Extracted data entries:

____

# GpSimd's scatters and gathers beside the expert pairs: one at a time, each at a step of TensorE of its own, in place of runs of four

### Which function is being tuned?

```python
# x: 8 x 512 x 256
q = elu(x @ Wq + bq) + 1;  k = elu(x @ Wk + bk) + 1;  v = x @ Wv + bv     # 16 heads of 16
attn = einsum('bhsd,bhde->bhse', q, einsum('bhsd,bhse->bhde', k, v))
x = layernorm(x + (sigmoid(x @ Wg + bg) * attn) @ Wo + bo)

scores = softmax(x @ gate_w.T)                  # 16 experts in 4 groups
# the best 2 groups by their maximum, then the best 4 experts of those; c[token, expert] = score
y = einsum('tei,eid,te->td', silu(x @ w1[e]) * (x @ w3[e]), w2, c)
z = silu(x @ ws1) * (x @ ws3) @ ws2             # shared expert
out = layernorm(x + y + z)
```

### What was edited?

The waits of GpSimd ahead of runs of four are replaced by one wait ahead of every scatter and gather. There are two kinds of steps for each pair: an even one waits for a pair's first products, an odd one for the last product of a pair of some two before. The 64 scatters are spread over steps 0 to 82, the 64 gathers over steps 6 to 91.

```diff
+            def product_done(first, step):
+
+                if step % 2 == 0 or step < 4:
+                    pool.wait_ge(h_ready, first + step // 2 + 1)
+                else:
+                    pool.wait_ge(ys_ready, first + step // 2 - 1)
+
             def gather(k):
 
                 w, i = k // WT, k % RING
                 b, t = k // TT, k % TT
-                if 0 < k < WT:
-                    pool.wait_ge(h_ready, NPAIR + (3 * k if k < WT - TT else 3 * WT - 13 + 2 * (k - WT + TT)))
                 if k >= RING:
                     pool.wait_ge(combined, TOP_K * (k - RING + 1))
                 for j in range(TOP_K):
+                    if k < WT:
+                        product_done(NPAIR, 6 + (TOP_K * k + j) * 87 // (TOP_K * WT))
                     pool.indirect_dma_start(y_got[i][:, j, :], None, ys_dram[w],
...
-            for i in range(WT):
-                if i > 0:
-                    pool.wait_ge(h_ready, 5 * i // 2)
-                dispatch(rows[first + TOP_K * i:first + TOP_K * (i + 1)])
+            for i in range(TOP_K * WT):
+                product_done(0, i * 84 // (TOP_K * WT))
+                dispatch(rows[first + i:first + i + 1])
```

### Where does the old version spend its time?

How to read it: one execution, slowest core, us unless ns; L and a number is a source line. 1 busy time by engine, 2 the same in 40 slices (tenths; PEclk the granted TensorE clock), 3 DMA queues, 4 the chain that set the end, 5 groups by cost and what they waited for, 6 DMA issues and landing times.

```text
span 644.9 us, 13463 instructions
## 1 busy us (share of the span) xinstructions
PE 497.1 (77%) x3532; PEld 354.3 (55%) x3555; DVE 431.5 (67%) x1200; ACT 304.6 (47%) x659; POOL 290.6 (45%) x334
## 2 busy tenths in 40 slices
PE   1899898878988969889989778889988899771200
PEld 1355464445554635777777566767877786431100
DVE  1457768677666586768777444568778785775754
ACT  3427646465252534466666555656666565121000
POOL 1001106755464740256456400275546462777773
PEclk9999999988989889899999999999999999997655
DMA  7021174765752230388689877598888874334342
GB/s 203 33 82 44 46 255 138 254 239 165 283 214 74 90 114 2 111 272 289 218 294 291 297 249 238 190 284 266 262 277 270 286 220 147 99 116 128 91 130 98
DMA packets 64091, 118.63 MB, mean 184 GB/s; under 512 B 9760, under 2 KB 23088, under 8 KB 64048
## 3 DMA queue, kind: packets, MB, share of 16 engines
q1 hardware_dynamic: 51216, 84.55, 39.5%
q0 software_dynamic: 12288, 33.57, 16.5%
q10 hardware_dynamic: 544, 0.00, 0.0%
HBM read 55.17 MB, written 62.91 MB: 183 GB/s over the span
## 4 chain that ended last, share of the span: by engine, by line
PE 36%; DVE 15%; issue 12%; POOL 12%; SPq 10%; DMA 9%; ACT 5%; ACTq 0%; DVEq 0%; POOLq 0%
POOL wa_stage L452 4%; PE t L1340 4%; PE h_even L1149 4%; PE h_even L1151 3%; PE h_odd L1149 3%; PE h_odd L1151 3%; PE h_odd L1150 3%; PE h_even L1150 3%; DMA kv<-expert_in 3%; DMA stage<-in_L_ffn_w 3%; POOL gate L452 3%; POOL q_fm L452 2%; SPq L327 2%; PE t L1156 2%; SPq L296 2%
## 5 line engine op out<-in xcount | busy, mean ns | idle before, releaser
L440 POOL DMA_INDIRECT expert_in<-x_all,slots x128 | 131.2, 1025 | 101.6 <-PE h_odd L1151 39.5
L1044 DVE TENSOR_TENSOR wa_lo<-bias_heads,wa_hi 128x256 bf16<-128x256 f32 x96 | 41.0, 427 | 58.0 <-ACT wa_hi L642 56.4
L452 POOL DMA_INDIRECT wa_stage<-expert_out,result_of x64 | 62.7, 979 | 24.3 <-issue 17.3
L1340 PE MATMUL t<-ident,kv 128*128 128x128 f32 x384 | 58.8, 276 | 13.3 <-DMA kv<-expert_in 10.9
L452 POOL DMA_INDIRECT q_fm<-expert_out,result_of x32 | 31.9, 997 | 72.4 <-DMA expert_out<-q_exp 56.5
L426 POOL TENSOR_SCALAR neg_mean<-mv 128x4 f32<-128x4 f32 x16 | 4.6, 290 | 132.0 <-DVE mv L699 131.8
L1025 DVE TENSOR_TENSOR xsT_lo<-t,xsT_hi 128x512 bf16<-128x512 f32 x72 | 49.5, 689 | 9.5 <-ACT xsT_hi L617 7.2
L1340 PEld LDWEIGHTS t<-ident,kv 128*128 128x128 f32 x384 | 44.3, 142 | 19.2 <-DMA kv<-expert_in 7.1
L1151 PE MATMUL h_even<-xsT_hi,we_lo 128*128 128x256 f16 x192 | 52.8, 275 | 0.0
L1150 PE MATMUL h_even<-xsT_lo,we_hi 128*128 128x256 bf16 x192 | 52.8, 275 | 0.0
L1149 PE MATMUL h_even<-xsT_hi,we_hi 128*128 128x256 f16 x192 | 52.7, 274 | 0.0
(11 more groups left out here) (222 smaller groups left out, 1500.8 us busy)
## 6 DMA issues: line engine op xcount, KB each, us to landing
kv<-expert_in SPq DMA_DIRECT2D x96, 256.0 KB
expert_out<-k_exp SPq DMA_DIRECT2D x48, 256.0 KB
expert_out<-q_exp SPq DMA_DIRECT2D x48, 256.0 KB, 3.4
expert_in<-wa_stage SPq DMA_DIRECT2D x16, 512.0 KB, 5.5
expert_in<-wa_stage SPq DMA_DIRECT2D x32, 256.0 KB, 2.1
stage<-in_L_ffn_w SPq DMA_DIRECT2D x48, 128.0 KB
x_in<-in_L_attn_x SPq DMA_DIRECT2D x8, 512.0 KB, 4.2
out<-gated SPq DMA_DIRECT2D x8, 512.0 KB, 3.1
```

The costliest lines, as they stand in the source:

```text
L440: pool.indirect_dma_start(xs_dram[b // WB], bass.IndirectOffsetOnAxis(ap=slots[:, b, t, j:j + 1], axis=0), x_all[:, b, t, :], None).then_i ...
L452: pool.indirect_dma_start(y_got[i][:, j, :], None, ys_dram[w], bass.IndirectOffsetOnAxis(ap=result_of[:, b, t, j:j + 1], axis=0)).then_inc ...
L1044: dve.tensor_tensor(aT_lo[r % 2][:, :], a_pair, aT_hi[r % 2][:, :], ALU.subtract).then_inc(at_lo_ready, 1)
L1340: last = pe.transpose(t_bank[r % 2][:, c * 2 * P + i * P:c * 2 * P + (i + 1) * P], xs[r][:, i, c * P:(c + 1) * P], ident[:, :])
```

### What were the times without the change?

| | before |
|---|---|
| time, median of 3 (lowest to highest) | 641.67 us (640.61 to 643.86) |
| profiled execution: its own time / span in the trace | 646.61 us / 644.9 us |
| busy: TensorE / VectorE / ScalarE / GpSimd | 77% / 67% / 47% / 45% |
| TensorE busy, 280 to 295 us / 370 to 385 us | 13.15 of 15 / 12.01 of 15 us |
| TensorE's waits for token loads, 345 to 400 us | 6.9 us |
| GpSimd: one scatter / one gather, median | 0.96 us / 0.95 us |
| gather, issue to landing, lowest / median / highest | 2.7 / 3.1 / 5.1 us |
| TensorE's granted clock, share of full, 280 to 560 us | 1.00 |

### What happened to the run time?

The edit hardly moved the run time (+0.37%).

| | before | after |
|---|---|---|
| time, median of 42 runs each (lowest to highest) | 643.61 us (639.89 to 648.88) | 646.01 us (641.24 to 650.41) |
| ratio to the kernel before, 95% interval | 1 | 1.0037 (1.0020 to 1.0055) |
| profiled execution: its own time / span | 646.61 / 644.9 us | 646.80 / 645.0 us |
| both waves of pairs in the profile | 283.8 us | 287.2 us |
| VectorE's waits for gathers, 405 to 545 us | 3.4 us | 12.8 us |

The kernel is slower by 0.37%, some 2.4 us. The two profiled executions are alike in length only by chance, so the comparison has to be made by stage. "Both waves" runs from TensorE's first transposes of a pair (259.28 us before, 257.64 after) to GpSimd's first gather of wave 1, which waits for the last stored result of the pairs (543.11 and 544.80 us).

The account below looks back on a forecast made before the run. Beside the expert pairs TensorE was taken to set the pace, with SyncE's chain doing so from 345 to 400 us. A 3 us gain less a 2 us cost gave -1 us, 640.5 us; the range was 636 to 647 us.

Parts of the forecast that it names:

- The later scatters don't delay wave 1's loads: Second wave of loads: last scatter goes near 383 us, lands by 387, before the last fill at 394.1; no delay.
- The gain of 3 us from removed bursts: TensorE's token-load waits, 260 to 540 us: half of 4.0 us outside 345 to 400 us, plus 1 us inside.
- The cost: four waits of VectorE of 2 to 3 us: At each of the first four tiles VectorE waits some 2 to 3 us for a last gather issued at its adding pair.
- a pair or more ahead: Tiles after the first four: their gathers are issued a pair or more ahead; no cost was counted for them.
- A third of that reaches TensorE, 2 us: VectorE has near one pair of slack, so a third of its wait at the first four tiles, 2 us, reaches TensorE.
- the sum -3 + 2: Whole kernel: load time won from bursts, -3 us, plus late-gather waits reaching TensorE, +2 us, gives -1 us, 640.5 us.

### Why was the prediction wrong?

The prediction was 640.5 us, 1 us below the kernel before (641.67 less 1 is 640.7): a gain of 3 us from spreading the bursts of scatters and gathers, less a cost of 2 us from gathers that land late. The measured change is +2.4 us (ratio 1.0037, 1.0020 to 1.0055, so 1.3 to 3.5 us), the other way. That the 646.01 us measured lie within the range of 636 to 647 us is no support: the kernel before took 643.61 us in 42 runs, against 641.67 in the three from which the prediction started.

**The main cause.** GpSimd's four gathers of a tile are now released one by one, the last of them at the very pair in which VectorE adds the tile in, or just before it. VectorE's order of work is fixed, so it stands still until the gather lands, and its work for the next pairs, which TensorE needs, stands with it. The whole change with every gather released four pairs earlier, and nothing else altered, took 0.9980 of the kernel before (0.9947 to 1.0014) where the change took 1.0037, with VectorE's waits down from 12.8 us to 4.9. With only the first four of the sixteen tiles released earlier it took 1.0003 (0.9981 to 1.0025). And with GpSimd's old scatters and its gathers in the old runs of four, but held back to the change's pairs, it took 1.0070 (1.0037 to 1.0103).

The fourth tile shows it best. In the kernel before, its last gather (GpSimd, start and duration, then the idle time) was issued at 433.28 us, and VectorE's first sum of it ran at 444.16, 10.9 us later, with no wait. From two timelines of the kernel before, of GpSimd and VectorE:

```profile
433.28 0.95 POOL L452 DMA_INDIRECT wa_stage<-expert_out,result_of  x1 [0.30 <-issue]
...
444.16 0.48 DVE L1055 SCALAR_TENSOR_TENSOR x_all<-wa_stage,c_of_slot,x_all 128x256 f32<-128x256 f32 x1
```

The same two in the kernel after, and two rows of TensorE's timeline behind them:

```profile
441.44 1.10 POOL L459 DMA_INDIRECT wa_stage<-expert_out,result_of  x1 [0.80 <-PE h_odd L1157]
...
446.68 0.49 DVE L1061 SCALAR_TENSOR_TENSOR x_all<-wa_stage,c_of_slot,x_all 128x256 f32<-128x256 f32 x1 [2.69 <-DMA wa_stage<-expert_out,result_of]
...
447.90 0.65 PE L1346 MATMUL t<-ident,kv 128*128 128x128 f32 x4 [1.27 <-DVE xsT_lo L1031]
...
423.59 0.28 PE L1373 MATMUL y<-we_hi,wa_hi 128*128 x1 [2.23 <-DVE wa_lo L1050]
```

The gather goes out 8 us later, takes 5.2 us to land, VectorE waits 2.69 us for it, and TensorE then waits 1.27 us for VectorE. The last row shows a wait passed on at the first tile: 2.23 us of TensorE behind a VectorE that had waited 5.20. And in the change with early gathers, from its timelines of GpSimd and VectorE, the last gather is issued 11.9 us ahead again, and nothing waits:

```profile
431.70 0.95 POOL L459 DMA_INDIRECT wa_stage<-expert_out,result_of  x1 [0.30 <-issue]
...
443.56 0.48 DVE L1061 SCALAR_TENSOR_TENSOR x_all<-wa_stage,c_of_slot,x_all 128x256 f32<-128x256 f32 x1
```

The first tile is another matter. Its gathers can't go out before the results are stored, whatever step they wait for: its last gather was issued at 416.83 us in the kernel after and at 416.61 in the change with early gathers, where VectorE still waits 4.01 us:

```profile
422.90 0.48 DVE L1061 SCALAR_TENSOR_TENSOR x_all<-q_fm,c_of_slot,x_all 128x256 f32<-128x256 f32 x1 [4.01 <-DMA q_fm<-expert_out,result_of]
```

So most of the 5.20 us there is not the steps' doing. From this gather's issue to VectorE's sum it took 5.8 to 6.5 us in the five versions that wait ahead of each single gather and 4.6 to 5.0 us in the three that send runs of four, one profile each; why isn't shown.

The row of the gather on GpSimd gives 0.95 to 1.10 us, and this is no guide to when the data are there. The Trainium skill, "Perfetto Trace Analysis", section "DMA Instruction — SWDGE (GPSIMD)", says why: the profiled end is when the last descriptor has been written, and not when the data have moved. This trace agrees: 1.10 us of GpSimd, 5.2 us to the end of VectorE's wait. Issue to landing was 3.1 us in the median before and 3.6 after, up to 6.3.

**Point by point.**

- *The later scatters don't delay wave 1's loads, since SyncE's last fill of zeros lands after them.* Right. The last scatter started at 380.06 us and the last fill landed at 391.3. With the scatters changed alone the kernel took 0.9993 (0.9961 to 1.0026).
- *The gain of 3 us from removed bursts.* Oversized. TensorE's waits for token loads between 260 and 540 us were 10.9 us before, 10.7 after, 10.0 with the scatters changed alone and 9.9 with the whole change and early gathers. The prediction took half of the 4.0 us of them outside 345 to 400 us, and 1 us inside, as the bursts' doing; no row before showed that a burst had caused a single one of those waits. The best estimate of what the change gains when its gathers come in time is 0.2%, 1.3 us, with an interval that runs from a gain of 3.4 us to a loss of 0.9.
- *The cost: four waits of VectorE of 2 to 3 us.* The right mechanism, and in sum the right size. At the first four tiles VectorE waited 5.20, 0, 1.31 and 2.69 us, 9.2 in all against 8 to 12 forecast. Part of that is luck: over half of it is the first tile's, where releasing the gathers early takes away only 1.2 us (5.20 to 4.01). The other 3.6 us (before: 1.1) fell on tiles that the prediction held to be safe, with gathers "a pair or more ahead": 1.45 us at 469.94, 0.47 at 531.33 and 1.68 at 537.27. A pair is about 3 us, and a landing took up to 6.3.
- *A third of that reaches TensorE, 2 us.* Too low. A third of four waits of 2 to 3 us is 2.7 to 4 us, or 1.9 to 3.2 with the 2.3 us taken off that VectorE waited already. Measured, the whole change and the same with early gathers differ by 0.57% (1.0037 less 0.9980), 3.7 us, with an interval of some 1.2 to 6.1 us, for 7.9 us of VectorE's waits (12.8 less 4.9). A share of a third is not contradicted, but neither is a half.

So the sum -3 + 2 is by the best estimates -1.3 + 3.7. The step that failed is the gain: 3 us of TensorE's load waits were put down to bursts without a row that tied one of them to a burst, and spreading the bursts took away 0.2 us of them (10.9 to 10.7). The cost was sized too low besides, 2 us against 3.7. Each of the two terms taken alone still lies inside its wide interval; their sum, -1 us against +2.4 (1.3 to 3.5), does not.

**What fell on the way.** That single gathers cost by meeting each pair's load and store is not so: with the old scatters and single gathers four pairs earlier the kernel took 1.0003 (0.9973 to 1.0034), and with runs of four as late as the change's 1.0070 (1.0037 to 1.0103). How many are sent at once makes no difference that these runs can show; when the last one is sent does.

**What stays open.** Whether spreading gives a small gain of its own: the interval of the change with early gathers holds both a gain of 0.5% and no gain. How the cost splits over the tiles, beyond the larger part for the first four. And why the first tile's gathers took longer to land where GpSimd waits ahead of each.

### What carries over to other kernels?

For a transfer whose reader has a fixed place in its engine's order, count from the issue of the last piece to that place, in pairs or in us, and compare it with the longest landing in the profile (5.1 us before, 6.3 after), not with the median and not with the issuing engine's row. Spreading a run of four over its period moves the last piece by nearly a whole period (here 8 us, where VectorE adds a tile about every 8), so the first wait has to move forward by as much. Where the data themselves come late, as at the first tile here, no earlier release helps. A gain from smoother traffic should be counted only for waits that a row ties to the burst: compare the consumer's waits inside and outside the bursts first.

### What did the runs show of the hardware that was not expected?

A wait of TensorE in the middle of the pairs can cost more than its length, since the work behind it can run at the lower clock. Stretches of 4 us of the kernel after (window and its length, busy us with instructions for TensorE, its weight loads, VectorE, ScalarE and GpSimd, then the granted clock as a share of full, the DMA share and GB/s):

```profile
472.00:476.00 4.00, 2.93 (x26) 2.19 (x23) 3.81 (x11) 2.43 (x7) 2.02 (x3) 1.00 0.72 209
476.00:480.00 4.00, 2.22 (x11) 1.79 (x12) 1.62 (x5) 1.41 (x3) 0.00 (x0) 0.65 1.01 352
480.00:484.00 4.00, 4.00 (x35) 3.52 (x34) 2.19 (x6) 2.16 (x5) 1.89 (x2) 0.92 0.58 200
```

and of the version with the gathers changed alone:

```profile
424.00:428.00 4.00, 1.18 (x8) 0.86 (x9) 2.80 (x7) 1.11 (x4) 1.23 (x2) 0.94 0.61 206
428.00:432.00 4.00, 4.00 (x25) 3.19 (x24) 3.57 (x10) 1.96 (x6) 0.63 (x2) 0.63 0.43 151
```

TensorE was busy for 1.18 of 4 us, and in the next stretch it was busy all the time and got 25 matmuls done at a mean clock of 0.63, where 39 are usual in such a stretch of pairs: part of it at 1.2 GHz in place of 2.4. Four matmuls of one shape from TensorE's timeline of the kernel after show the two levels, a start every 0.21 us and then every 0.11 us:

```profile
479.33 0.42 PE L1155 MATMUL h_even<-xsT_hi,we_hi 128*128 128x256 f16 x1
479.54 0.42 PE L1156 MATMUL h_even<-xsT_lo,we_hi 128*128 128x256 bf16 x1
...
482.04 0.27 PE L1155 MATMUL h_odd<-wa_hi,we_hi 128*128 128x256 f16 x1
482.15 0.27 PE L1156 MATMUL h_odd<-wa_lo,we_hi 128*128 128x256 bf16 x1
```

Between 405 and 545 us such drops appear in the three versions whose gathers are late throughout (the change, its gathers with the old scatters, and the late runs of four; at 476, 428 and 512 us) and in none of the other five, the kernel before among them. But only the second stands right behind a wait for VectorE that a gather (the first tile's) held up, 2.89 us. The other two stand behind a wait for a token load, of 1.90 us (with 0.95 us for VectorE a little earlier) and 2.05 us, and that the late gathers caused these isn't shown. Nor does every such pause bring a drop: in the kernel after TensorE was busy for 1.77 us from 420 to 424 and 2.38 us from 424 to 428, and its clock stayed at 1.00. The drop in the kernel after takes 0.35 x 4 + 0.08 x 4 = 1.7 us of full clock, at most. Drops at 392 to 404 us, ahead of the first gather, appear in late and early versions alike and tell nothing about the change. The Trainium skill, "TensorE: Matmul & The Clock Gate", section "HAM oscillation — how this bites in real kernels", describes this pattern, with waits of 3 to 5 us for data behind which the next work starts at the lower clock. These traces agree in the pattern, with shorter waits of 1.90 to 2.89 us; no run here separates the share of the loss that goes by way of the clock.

____

## WHAT THE EXERCISE ASKS
Before answering, check every line of the records for the string "length", then state how many lines have it, with the number only.

## WRITTEN ANSWER
2